For a 1/6th portion of the casserole:

  • 1 ½ starch exchanges (from brown rice, beans, and corn)
  • 1 vegetable exchange (from tomatoes, salsa, and corn)
  • 1 lean protein exchange (from beans and reduced-fat cheese)
  • 1 fat exchange (from sour cream and cheese)

This recipe provides general nutritional guidance based on ingredient choices. If you have specific dietary needs or health concerns, please consult a healthcare provider or nutritionist for personalized advice.

This Southwestern Vegetarian Bake is a hearty, budget-friendly meal that’s easy to make with pantry staples. Whether you’re cooking for a busy weeknight, meal prepping, or bringing a dish to a friend, it’s a comforting and versatile choice. The leftovers are just as delicious—use them as a burrito filling or a dip for tortilla chips.

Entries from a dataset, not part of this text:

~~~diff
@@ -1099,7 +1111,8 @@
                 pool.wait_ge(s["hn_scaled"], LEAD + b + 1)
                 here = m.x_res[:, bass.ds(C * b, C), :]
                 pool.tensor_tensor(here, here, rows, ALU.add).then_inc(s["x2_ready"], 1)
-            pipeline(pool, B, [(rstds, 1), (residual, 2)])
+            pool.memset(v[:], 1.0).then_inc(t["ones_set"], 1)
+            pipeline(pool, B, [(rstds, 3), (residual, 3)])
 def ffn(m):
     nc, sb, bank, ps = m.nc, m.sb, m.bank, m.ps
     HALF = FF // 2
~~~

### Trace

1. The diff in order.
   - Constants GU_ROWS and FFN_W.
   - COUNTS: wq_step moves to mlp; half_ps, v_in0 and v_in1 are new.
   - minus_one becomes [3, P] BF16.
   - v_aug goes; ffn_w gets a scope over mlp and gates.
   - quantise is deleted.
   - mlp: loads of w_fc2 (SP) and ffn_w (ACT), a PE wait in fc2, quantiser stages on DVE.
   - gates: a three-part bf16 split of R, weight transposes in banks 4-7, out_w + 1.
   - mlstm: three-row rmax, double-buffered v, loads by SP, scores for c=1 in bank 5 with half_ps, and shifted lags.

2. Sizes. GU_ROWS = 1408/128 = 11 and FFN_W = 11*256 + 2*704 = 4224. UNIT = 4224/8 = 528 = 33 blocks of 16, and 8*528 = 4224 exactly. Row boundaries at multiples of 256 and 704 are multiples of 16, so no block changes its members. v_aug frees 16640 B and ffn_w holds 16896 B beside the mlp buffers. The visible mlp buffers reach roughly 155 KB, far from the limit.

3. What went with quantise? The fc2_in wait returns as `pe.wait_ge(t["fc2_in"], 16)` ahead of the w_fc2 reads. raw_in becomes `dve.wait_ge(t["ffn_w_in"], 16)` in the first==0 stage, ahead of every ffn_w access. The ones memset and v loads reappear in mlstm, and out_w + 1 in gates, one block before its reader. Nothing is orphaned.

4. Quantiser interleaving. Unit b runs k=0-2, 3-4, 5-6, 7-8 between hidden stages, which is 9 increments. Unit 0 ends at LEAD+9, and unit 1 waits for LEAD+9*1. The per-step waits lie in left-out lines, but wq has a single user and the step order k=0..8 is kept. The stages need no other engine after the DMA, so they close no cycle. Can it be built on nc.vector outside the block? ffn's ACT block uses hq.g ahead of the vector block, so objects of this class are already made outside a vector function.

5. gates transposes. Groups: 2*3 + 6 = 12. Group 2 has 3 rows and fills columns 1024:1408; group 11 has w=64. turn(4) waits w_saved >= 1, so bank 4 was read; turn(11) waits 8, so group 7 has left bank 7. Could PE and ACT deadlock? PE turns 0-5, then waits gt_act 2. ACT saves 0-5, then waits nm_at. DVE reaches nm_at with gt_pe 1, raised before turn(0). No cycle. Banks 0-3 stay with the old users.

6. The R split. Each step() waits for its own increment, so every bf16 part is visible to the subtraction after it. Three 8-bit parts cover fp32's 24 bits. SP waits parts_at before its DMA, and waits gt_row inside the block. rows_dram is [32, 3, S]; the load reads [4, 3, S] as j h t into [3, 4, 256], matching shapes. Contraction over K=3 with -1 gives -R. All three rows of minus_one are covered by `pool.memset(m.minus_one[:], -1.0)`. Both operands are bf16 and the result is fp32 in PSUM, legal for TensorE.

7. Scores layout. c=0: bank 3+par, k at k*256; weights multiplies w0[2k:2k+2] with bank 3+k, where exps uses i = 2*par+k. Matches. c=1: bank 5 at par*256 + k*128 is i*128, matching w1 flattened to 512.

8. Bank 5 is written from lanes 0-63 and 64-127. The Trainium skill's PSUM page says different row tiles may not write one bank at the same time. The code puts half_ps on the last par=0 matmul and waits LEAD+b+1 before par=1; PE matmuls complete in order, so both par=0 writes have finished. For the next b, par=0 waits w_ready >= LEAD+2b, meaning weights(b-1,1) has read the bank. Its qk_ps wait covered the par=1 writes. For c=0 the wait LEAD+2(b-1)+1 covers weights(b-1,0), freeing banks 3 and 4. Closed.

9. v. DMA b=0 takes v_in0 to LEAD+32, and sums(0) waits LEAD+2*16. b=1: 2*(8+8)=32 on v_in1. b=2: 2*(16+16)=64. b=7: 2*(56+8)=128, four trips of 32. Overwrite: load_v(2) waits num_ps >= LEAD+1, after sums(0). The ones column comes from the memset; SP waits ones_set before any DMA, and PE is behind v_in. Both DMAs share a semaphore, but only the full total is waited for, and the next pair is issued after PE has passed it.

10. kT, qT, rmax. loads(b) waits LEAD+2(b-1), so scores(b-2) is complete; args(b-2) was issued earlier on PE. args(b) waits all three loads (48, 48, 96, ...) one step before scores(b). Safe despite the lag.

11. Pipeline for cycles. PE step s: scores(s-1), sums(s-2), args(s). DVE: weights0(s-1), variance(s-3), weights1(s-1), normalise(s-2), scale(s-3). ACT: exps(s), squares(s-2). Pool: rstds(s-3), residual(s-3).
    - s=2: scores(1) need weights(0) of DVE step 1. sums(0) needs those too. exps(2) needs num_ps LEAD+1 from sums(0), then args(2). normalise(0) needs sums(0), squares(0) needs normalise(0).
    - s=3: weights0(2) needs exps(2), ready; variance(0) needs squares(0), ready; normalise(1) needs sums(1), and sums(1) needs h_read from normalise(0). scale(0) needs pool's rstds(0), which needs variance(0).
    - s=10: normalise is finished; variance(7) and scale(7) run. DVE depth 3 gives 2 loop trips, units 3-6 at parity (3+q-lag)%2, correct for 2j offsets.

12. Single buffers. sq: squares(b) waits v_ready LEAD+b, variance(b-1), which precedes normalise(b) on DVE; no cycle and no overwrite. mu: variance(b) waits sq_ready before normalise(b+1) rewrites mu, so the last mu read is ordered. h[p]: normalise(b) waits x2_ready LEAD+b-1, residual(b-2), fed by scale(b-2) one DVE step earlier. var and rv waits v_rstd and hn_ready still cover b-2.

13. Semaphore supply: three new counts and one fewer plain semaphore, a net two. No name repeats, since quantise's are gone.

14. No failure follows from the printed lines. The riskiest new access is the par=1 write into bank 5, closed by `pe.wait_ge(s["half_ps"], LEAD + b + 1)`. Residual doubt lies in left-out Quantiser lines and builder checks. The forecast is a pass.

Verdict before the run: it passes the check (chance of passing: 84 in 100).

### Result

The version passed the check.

With its customizable ingredients and diet-friendly options, this casserole works for vegetarians, those managing diabetes, or anyone looking for a nutritious, satisfying meal. Adjust the spices, swap the toppings, or modify the cheese to make it your own!

Personal Note

This recipe is a great reminder of how food brings comfort and connection. Every time my daughter and I make this dairy-free version, it shows us that we can turn our allergy challenges into something delicious without feeling like we’re missing out. And when we share it with others, it feels even more special, because it’s a meal that everyone, even those with allergies, can enjoy and feel included and cared for. ❤️

Southwest Vegeterian Bake

This hearty, creamy, and flavorful casserole is perfect for vegetarians, naturally gluten-free, and so satisfying you won’t miss the meat. It is easily made with pantry staples and can be easily customized for dietary preferences.
Prep Time 45 minutes
Cook Time 30 minutes
Servings: 6

Ingredients
  

  • ¾ cup uncooked brown rice
  • cups water
  • 1 can black beans, rinsed and drained (15 oz)
  • 1 can corn, drained (15 oz)
  • 1 can diced tomatoes and green chiles, drained (10 oz)
  • 1-2 cups shredded cheddar cheese (or Mexican cheese blend), divided
  • 1 cup salsa
  • 1 cup sour cream (plant-based works for dairy-free)
  • ¼ tsp dried oregano
  • ½ tsp garlic powder
  • ½ tsp onion powder
  • tsp ground cumin
  • 1 tbsp chili powder

Method
 

  1. Cook the Rice: In a small saucepan, bring the rice and water to a boil. Reduce heat; simmer, covered, until rice is tender, 35-40 minutes.
  2. Preheat the Oven: Preheat your oven to 350°F (175°C).
  3. Assemble the Casserole: In a large bowl, combine the cooked rice, black beans, corn, diced tomatoes, salsa, sour cream, 1 cup cheese and spices. Transfer the mixture to a 9×13-inch baking dish coated with cooking spray.
  4. Bake: Cover the dish with foil and bake for 30 minutes. Remove the foil, sprinkle the casserole with remaining shredded cheese, and bake uncovered for an additional 5-10 minutes, or until the cheese is melted and bubbly.
  5. Rest and Serve: Let the casserole stand for 5-10 minutes before serving. Garnish with your favorite toppings like avocado, tomatoes, cilantro, or sour cream.